SSEN Transmission has planned to reduce its own carbon emissions by a third by March 2026.
To achieve this goal a £16.9 million programme has been created to take on areas that carbon reduction can be achieved.
The date has been selected will coincide with the end of the current transmission networks price control period (RIIO-T2).
This pathway through 2026 will put the company in line with its 2030 trajectory and in accordance with the 1.5°C global warming pathway based on the Paris Agreement.
With energy use accounting for 66.9% of total emissions across the operator’s substations it is looking into reducing the emissions with three main solutions.
Firstly it is looking into making up to 83 substations and office areas energy efficient, by properly insulating the locations, installing heating controls or switching to LEDs when possible.
As the network operator is bracing itself for up to 5 million electric vehicles in its distribution area only by 2050, it will install 22kW EV charger at 32 of its substations with a further 98 remote charging points in order to support plans to bring its EV fleet to 50% by 2026.

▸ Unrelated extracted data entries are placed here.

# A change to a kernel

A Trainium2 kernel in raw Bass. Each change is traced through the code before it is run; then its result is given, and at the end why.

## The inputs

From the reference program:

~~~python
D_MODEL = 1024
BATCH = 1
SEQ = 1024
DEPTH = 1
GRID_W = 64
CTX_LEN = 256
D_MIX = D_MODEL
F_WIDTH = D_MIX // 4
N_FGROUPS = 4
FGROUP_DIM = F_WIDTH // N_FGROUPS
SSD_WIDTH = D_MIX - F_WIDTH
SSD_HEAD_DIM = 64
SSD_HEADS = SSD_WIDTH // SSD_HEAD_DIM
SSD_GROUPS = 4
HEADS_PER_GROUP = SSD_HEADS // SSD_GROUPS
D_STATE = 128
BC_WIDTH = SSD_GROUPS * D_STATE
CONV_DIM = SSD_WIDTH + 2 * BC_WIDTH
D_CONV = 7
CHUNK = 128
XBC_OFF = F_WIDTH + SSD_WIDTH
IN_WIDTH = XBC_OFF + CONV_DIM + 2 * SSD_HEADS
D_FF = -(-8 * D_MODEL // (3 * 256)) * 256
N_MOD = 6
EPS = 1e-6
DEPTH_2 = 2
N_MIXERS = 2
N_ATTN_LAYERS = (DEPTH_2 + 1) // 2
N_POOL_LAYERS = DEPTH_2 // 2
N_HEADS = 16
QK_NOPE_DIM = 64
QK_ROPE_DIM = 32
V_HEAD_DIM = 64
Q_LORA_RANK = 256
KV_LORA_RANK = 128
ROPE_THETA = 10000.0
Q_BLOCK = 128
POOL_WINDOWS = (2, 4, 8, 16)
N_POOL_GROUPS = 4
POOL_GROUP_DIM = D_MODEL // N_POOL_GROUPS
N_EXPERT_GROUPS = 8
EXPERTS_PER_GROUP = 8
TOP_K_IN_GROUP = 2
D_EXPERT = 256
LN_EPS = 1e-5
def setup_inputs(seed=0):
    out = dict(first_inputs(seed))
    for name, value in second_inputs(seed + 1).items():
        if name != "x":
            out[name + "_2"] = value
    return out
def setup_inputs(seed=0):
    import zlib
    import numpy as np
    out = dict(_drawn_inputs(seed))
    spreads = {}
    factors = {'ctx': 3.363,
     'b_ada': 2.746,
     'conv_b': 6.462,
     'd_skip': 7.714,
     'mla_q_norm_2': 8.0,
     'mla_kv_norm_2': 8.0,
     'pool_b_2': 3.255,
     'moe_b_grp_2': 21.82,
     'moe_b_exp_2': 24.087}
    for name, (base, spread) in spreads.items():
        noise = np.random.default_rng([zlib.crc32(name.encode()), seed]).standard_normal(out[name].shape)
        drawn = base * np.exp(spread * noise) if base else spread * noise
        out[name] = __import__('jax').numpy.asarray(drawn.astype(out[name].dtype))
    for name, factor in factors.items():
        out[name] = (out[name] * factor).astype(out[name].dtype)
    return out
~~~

Finally, 44 sites will have solar PV installed making them self-sufficient and with proposed arrays going between 20-150kWp for a total installed capacity exceeding 2MWp.
Vic Stirling, Director of Network Renewals & Customer Connections at SSEN Transmission said: “Every kWh of electricity used in powering our substations is a kWh of clean energy that doesn’t get transmitted to the rest of the UK. And unlike line and equipment losses, this is avoidable waste – we can do something about it.”